DESCRIPTION (provided by applicant): Isocitrate dehydrogenase (IDH) is one of the key enzymes in the tricarboxylic acid cycle, catalyzing the conversion of isocitric acid to ?-ketoglutaric acid (?-KG) using NADP+. DNA sequencing of a large number of human gilomas has revealed that ~75% of low - medium grade gliomas and secondary glioblastoma multiforme (GBM, a highly lethal form of brain tumor) carry IDH mutations, with IDH1 R132H mutation being predominant (~90%). Genetic investigations have found that IDH mutations are always heterozygous, suggesting the wild-type enzyme is essential for both normal and tumor cells, and IDH mutation is an early and critical event in the glioma tumorigenesis. Biochemical characterization of the mutant proteins revealed that they are inactive in converting isocitrate to ?-KG. Rather, all of the mutant proteins, e.g., IDH1(R132H), possess a new enzymatic activity: they catalyze the reduction of ?-KG to D-2-hydroxyglutaric acid (2-HG) using NADPH. This neo-function is responsible for the greatly elevated (>100x) level of 2-HG in primary tumor cells bearing IDH mutations. Growing evidence strongly supports 2-HG is an onco-metabolite and mutant IDH a target for intervention. Although it is clear that a high level of 2-HG is very harmfu to human health (especially central nervous system), whether inhibition of mutant IDH blocks the growth or induces apoptosis of this type of tumor cells remains to be answered. This is because there have been no inhibitors of mutant IDH to date. In addition, RNA interference (RNAi) is not appropriate for this study, since it will also knock down the wild-type IDH enzyme, whose function is essential for both normal and tumor cells. The first Specific Aim is to use medicinal chemistry, protein X-ray crystallography and quantitative structure activity relationship (QSAR) to develop potent and selective inhibitors of IDH1(R132H). The second Specific Aim is to test in vitro biological activities of compounds synthesized in Aim 1 as well as pharmacokinetic and toxicological properties of selected compounds. The third Specific Aim is to determine the in vivo antitumor activity of our potent IDH1(R132H) inhibitors in intra-cerebral xenograft mouse models as well as to use molecular and cell biology methods to identify the mechanisms of action of these novel inhibitors.

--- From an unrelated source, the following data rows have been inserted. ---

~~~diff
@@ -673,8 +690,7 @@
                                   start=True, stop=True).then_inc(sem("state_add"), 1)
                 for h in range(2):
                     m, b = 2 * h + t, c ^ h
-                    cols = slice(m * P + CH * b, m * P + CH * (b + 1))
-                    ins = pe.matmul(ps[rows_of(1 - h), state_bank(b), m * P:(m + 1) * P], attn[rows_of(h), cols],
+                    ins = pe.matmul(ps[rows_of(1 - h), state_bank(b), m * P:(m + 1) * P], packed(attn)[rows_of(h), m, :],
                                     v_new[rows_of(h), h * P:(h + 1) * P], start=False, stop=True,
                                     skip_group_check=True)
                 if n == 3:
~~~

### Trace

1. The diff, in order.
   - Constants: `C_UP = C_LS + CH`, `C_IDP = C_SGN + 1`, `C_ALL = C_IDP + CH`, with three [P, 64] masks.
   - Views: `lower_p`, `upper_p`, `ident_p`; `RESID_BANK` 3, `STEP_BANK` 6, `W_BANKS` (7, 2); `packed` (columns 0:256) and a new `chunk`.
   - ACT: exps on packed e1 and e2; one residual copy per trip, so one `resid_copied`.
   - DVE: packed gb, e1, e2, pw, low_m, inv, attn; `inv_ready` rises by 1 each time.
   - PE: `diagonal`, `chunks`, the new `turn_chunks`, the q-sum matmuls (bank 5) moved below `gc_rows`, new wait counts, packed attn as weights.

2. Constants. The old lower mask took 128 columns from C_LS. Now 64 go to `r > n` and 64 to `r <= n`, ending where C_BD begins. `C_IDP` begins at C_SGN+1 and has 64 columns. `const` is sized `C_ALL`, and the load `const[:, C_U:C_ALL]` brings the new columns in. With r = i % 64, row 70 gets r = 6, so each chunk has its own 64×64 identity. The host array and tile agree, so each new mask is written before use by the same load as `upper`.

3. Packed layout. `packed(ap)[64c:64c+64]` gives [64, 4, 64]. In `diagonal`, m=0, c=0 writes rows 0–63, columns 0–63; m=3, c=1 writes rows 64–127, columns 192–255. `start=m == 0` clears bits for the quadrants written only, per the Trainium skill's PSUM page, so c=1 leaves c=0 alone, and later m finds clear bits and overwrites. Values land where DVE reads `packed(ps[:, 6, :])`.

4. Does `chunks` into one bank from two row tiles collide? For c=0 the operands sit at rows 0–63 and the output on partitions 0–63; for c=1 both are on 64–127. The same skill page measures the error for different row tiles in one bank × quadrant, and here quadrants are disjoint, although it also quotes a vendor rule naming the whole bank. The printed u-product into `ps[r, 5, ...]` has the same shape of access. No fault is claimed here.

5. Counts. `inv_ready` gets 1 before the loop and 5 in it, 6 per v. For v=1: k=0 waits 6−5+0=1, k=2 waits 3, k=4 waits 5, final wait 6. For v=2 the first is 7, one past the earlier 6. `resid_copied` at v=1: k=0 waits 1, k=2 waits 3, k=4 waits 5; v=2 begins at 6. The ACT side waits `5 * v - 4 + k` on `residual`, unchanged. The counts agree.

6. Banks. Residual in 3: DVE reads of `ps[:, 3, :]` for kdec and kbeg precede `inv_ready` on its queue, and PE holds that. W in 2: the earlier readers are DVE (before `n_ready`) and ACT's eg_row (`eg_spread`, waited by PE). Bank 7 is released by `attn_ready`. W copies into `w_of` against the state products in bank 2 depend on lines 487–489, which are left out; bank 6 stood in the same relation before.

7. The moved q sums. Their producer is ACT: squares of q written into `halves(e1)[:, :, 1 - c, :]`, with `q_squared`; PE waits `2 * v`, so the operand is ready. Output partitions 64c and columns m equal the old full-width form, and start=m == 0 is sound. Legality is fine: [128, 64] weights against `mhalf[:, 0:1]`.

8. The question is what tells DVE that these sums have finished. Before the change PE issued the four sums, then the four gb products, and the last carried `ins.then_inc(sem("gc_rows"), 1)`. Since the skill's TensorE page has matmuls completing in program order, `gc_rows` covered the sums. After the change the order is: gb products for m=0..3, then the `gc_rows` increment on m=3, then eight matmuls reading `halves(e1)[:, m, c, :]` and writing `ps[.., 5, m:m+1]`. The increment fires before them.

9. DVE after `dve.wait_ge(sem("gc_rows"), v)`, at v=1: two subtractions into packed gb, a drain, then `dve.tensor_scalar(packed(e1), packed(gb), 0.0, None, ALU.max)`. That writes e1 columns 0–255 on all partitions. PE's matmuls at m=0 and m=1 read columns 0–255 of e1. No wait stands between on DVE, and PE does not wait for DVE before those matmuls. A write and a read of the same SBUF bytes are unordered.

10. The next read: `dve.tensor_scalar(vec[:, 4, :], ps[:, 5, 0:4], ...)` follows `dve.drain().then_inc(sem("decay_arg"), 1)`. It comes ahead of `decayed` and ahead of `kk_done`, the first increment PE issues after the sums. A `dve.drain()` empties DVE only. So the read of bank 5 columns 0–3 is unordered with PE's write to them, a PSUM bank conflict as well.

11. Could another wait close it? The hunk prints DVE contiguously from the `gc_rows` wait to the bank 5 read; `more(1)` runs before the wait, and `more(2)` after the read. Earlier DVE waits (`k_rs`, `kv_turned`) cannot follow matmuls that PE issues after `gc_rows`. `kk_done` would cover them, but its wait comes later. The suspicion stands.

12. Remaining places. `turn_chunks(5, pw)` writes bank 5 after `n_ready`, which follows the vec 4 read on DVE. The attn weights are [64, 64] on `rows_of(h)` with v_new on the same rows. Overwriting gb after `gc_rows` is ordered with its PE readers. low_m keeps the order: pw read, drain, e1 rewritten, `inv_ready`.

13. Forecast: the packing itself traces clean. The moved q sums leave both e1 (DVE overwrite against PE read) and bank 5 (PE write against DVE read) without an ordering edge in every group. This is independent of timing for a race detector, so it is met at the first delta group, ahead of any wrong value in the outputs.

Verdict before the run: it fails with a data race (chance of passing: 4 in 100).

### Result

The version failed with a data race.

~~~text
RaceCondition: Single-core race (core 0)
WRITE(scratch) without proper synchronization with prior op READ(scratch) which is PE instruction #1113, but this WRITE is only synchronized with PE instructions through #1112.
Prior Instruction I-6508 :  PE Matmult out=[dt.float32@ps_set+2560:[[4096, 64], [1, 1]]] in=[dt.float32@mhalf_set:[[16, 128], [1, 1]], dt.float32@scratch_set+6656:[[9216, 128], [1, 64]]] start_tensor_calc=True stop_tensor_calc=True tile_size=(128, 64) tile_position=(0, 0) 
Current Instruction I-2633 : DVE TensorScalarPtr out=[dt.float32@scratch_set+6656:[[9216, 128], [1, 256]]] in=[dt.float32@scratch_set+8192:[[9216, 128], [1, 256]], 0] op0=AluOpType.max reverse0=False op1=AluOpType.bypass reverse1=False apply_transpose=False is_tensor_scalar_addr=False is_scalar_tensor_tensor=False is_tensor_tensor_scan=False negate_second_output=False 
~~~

描述(申请人提供)：异柠檬酸脱氢酶(IDH)是三元酸循环中的关键酶之一，利用NADP+催化异柠檬酸转化为？-酮戊二酸(？-KG)。大量人脑胶质瘤的DNA测序显示，约75%的中低级别胶质瘤和继发性多形性胶质母细胞瘤(GBM)携带IDH突变，其中IDH1R132H突变占主导地位(~90%)。遗传学研究发现IDH突变总是杂合性的，这表明野生型酶对正常细胞和肿瘤细胞都是必不可少的，IDH突变是胶质瘤发生的早期和关键事件。对突变蛋白的生化鉴定表明，它们在将异柠檬酸转化为 ？-KG。相反，所有突变的蛋白质，例如IDH1(R132H)，都具有一种新的酶活性：它们利用NADPH催化β-KG还原为D-2-羟基戊二酸(2-HG)。这种新功能是携带IDH突变的原发肿瘤细胞中2-HG水平显著升高(&gt；100倍)的原因。越来越多的证据有力地支持2-HG是一种肿瘤代谢物，突变的idh是干预的目标。虽然高水平的2-HG对人体健康(尤其是中枢神经系统)危害很大，但抑制突变型IDH是否会抑制这类肿瘤细胞的生长或诱导其凋亡仍是一个未解之谜。这是因为到目前为止还没有突变型IDH的抑制剂。此外，RNA干扰(RNAi)不适合于这项研究，因为它还会击倒野生型IDH酶，该酶对正常细胞和肿瘤细胞都是必不可少的。第一个具体目的是利用药物化学、蛋白质X射线结晶学和定量构效关系 (QSAR)开发IDH1(R132H)的有效和选择性抑制剂。第二个具体目的是测试目标1中合成的化合物的体外生物活性以及所选化合物的药代动力学和毒理学特性。第三个具体目的是确定我们的有效IDH1(R132H)抑制剂在小鼠脑内移植模型中的体内抗肿瘤活性，并使用分子和细胞生物学方法来鉴定这些新型抑制剂的作用机制。